Responsabilidad y culpa. Las fuentes de oposición atribuyen de forma directa la responsabilidad del deterioro salarial a la política económica del gobierno, al que acusan de congelar sueldos por cuatro años y de incumplir compromisos contractuales. Los medios afines al gobierno, en cambio, tienden a diluir la responsabilidad al enfatizar el impacto de las sanciones internacionales, la guerra económica y factores externos que habrían limitado la capacidad fiscal del Estado. Mientras la oposición presenta a las autoridades como actores omisos y silenciosos, los alineados con el gobierno suelen retratar a la administración como víctima de un cerco económico que dificulta responder con aumentos significativos.

Caracterización de la protesta. La prensa opositora describe las asambleas y marchas como una expresión legítima, autónoma y masiva del descontento docente, subrayando el respaldo de gremios y comunidades educativas y presentando la movilización como un derecho constitucional. Los medios cercanos al gobierno suelen minimizar la magnitud de las protestas, mostrarlas como focalizadas o sobredimensionadas por la oposición, e incluso insinuar la presencia de actores políticos que buscan capitalizar la agenda gremial. Así, mientras la oposición enmarca la jornada como una lucha social transversal por un salario digno, la narrativa oficial tiende a verla como una movilización influida o instrumentalizada por sectores adversos al gobierno.

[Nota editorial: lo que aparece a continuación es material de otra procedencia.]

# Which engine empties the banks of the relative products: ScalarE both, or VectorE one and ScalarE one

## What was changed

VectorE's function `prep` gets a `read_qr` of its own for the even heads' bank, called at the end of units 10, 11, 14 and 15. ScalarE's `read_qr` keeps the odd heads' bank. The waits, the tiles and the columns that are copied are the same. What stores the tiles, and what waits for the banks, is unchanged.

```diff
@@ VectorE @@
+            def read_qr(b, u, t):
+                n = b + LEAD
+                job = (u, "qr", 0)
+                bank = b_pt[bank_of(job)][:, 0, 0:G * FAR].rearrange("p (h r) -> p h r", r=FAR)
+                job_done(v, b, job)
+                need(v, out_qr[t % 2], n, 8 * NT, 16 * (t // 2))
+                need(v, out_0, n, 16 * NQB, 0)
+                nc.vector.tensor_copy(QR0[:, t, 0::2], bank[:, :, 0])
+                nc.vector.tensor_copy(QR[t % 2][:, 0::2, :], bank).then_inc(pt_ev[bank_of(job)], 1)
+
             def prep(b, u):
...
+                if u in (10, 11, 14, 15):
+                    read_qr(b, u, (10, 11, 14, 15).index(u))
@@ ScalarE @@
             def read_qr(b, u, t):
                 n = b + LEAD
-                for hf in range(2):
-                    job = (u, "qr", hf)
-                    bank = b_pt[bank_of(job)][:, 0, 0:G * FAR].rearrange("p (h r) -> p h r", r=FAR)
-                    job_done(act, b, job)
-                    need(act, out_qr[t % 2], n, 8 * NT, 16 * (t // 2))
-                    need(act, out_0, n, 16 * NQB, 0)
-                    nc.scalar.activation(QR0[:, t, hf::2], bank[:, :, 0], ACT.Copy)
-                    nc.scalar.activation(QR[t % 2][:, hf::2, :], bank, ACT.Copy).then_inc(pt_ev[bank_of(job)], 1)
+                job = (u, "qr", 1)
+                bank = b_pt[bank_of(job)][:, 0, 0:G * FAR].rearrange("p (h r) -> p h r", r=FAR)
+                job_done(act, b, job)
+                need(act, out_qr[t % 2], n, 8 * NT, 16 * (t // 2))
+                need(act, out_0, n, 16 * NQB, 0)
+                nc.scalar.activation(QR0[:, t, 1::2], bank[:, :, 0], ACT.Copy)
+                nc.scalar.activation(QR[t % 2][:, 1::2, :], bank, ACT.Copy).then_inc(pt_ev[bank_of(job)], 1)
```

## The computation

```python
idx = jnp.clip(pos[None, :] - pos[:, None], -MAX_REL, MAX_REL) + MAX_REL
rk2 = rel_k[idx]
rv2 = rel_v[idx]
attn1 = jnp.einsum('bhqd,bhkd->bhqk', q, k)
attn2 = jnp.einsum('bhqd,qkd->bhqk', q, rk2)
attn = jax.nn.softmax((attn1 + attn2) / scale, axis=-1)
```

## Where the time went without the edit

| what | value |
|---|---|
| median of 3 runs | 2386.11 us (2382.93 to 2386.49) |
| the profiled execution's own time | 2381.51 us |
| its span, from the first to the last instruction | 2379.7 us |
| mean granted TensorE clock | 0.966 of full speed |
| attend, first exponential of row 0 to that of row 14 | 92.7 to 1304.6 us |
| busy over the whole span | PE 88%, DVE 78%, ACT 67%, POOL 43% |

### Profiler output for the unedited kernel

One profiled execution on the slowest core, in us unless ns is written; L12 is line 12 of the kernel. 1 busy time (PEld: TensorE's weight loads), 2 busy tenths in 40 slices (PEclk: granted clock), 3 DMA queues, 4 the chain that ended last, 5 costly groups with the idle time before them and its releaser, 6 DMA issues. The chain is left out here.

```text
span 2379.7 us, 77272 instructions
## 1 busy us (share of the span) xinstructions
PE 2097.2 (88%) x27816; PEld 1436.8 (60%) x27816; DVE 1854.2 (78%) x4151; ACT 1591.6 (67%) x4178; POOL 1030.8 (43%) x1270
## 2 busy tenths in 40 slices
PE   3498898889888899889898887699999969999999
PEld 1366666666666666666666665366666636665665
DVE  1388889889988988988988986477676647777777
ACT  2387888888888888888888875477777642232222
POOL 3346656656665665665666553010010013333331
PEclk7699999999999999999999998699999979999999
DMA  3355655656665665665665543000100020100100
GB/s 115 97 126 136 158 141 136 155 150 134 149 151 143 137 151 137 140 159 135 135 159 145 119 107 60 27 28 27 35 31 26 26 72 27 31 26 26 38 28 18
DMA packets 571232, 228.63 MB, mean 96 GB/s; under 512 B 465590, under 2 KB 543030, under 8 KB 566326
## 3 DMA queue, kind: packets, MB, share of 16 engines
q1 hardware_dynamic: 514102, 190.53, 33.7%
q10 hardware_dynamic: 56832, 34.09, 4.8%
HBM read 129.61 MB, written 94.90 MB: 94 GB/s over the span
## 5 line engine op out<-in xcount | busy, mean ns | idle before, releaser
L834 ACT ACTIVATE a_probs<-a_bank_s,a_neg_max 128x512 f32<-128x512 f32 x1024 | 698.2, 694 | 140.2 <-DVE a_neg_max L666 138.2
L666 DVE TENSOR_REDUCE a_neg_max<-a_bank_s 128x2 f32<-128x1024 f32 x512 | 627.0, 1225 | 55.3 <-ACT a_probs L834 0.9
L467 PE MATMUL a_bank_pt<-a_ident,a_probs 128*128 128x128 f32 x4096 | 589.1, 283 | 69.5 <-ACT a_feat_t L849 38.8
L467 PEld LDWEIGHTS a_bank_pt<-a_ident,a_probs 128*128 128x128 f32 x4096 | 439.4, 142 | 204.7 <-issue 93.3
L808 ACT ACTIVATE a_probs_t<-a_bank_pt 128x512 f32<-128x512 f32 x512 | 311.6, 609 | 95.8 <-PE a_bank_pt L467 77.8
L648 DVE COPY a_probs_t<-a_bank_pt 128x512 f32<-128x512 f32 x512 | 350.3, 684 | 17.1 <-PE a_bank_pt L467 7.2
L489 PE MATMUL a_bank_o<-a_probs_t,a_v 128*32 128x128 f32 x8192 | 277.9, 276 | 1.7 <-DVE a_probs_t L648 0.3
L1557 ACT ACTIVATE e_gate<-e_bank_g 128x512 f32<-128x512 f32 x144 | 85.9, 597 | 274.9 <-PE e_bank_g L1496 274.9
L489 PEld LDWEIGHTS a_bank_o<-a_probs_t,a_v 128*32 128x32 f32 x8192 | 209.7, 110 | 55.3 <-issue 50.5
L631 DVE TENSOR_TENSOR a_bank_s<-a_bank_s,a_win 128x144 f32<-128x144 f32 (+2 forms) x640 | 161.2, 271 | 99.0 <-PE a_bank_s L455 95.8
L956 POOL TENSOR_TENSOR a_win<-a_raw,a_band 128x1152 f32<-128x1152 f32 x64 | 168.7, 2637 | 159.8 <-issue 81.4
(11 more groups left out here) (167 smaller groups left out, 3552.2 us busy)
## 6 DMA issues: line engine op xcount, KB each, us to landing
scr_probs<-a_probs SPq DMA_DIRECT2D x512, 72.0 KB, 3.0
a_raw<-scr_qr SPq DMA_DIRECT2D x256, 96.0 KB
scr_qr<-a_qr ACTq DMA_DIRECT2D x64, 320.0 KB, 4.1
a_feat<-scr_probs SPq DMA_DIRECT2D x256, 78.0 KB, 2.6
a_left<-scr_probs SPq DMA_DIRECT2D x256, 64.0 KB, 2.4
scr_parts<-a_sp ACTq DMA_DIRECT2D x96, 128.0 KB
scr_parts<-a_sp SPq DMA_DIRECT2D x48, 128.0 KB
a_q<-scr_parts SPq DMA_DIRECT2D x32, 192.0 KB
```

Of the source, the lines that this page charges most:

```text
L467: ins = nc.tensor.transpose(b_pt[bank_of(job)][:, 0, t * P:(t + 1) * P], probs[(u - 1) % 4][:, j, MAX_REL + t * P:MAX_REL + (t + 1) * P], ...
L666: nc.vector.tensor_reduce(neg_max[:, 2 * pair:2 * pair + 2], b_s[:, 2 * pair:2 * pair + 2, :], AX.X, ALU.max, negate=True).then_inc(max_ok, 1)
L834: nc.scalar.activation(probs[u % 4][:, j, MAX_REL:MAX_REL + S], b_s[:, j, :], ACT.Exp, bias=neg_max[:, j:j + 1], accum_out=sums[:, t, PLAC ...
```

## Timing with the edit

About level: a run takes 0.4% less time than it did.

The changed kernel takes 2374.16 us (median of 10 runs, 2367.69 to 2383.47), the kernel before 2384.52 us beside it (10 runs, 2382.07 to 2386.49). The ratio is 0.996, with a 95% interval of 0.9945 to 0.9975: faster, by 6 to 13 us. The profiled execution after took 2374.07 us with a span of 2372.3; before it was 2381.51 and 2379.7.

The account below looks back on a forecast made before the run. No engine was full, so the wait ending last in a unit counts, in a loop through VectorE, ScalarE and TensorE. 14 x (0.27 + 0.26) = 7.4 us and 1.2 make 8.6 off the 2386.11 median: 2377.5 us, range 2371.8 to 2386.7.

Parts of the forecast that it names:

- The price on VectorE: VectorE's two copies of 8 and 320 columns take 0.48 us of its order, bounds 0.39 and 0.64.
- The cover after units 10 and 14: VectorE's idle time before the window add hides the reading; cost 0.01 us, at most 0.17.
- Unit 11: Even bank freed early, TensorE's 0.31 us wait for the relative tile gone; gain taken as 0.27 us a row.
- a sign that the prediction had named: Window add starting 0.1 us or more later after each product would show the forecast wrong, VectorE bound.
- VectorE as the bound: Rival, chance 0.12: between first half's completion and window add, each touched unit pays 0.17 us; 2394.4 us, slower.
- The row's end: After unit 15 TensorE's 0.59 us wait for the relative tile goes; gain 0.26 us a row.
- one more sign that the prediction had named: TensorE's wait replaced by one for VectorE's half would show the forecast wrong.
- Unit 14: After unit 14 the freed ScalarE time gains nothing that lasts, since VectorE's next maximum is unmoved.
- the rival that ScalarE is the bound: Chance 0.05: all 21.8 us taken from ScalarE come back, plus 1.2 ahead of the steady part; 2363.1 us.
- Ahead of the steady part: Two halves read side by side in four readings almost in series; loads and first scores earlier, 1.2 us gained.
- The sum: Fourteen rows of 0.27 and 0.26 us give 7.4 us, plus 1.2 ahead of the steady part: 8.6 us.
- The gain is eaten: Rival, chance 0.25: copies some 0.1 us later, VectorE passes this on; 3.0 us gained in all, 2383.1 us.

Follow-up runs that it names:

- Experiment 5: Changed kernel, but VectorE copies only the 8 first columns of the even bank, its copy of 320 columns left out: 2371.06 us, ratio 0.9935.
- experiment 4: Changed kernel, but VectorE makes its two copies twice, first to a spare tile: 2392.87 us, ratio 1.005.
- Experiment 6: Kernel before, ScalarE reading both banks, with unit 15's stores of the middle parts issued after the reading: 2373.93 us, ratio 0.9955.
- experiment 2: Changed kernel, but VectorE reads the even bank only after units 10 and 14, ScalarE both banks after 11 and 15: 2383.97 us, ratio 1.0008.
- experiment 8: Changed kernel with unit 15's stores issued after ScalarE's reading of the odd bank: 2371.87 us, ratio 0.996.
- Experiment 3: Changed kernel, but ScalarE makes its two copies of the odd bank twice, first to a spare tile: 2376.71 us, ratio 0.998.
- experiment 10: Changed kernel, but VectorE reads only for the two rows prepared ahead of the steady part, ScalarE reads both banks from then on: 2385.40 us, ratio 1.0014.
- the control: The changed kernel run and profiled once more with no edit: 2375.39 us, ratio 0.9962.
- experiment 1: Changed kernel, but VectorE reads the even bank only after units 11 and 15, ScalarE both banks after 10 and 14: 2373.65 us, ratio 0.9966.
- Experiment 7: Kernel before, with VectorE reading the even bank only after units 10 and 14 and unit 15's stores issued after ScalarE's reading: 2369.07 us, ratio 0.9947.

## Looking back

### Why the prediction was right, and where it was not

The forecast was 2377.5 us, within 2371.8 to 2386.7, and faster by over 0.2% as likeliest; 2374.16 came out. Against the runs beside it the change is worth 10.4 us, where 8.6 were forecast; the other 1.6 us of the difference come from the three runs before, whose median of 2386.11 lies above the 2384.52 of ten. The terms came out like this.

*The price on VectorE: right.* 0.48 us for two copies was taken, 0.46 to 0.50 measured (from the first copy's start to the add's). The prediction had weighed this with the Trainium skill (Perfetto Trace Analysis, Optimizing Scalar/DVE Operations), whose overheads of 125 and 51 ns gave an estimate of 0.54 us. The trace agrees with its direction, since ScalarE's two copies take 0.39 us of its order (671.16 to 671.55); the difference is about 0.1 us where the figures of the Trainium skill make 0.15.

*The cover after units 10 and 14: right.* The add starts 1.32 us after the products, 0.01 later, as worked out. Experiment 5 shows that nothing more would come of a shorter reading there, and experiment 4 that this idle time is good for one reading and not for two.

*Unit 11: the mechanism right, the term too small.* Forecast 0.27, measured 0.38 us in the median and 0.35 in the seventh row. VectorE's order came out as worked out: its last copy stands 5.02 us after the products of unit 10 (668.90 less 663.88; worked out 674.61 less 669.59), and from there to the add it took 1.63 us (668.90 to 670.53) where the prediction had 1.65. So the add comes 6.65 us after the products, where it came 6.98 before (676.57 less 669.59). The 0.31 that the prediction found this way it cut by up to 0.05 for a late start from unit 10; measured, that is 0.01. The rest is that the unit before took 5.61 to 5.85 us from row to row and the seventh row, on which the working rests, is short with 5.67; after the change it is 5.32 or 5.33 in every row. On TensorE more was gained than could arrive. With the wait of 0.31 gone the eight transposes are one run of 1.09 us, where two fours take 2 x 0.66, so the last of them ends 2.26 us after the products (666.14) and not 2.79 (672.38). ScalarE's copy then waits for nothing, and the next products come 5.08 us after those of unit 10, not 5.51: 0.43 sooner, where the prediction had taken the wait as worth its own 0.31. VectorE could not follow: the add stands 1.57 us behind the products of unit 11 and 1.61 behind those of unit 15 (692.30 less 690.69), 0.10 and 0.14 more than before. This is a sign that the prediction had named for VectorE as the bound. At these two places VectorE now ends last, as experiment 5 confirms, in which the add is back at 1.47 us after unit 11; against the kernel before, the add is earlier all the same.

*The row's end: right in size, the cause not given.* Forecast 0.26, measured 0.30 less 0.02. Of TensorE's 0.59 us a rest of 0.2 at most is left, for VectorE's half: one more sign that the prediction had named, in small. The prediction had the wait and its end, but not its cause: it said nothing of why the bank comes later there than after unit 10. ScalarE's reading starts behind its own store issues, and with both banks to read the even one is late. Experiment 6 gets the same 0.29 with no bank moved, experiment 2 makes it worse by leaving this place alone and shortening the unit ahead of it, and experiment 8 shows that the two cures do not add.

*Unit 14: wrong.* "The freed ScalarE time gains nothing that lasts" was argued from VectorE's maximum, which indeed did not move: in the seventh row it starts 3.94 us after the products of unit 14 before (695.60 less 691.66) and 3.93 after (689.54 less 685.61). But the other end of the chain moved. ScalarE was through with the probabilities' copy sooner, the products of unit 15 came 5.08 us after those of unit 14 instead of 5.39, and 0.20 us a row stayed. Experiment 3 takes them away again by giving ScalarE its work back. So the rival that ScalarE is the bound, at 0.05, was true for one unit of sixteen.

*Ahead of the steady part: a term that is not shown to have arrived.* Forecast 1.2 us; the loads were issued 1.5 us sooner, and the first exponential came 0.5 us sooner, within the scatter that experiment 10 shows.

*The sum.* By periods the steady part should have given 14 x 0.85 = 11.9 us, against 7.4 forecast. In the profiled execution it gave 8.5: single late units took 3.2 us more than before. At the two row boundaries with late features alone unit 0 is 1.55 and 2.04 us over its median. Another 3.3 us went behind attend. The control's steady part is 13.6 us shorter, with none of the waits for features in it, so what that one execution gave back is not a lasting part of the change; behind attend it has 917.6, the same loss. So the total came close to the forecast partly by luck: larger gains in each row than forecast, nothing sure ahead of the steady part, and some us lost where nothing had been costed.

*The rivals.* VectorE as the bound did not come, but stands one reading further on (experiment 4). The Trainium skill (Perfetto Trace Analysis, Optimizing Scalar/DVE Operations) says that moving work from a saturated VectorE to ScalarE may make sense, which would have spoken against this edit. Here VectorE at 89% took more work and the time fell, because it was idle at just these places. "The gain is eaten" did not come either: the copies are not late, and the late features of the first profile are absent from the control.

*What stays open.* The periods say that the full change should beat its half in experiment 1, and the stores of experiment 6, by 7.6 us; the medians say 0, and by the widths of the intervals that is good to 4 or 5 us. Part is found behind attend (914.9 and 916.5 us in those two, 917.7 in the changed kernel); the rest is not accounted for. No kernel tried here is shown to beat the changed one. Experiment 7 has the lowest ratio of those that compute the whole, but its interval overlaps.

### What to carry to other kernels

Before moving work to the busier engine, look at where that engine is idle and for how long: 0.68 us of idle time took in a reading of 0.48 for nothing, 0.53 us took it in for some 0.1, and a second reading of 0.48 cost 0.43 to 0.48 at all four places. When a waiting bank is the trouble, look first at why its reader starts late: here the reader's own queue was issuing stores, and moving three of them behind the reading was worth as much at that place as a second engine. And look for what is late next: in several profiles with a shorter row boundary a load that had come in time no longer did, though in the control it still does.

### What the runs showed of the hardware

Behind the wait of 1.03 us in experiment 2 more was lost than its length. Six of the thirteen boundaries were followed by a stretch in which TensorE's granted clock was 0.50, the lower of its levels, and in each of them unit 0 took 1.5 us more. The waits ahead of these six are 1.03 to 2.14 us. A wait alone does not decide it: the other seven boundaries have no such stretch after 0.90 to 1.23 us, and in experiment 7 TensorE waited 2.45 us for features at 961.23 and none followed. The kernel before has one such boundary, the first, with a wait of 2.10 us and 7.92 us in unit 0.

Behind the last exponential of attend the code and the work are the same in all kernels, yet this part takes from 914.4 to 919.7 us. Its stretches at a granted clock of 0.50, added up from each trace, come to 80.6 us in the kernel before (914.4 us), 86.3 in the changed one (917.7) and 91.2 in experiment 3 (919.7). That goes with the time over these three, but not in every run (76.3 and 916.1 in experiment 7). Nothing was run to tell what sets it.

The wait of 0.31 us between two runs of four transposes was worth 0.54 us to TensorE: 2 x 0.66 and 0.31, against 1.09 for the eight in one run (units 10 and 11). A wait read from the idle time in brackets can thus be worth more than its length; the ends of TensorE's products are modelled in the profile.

Relato sobre el diálogo y las soluciones. En la cobertura opositora se insiste en que el gobierno se niega a discutir la convención colectiva, mantiene un “silencio” frente a las exigencias gremiales y se limita a anunciar ajustes vagos sin fechas ni montos concretos, lo que justificaría la escalada de presión. Los medios alineados con el gobierno, por su parte, suelen destacar mesas de trabajo, anuncios de bonos y programas de protección social como evidencias de que sí hay diálogo y respuesta, aunque sin admitir la magnitud del rezago salarial. De este modo, la oposición presenta el conflicto como resultado directo de la falta de voluntad política, mientras el oficialismo intenta mostrar una narrativa de negociación gradualista y de equilibrios macroeconómicos necesarios.

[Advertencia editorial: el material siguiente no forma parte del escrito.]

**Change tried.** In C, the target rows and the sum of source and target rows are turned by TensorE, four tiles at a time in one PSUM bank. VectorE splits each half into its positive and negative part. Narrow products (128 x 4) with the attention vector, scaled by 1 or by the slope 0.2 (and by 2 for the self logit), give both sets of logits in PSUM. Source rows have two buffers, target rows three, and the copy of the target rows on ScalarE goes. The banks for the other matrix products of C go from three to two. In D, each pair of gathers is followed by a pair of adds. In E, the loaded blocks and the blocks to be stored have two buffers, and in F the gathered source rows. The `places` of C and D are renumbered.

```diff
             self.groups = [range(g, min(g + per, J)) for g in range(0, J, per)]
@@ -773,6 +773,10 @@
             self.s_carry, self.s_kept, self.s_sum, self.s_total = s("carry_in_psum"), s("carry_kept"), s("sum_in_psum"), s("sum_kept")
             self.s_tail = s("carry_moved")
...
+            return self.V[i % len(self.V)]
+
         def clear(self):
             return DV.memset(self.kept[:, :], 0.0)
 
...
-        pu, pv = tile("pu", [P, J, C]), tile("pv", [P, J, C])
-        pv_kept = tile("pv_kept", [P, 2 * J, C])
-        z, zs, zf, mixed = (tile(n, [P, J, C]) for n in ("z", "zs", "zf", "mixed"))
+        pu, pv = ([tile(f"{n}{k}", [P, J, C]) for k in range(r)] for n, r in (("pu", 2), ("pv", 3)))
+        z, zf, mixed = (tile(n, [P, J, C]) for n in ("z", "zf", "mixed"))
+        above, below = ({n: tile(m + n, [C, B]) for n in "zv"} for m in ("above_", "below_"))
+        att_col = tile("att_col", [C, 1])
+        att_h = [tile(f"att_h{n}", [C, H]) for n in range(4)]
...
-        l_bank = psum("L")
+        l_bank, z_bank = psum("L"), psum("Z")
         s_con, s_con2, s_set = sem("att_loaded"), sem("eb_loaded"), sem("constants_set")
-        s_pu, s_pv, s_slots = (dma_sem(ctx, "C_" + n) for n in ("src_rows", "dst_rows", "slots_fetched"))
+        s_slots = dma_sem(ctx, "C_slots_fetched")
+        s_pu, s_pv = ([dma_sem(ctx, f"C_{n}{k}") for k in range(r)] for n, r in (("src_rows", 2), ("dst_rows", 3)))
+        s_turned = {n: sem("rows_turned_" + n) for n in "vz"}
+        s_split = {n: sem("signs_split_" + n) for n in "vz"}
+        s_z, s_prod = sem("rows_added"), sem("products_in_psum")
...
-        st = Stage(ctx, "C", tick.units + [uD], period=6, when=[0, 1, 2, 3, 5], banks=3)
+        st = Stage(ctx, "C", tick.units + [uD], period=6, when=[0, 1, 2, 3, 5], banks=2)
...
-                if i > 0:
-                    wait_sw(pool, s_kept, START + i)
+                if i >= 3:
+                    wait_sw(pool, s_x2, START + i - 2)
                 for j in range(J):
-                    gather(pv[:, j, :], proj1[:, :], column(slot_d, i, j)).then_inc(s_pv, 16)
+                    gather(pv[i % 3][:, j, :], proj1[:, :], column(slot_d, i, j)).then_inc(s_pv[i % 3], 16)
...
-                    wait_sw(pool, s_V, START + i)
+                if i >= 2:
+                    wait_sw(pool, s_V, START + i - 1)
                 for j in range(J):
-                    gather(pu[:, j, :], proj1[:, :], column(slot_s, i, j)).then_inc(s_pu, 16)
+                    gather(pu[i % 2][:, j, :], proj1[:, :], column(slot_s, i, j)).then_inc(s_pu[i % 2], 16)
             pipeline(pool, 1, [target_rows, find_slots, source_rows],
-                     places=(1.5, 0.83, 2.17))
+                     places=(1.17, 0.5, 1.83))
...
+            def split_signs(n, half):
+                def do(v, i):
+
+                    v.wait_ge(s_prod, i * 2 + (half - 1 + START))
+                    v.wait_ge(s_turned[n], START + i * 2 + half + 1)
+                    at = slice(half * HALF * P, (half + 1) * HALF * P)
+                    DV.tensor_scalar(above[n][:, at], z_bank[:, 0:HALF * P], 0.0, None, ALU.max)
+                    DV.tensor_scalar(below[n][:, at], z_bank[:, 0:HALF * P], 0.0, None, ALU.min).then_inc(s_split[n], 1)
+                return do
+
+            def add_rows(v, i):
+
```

Tratamiento del acoso laboral y la conflictividad. Las fuentes opositoras ponen énfasis en las denuncias de acoso laboral a docentes que reclaman mejoras, describiendo amenazas, presiones administrativas y el uso de directores afines al gobierno para desmovilizar o intimidar. Los medios pro-gobierno tienden a omitir o relativizar estas acusaciones, resaltando el llamado oficial a mantener la normalidad escolar y encuadrando las tensiones como diferencias internas que deben procesarse por canales institucionales. Para la oposición, el acoso sería una herramienta de control político sobre el magisterio, mientras que para el oficialismo el foco discursivo está en preservar la estabilidad y evitar “perturbaciones” del calendario escolar.

In summary, Opposition coverage tends to presentar el conflicto docente como la consecuencia directa de políticas gubernamentales que han destruido el salario y bloqueado la negociación colectiva, mientras Government-aligned coverage tends to enmarcar las tensiones en factores externos, resaltar esfuerzos graduales del Ejecutivo y minimizar el carácter político y masivo de las protestas.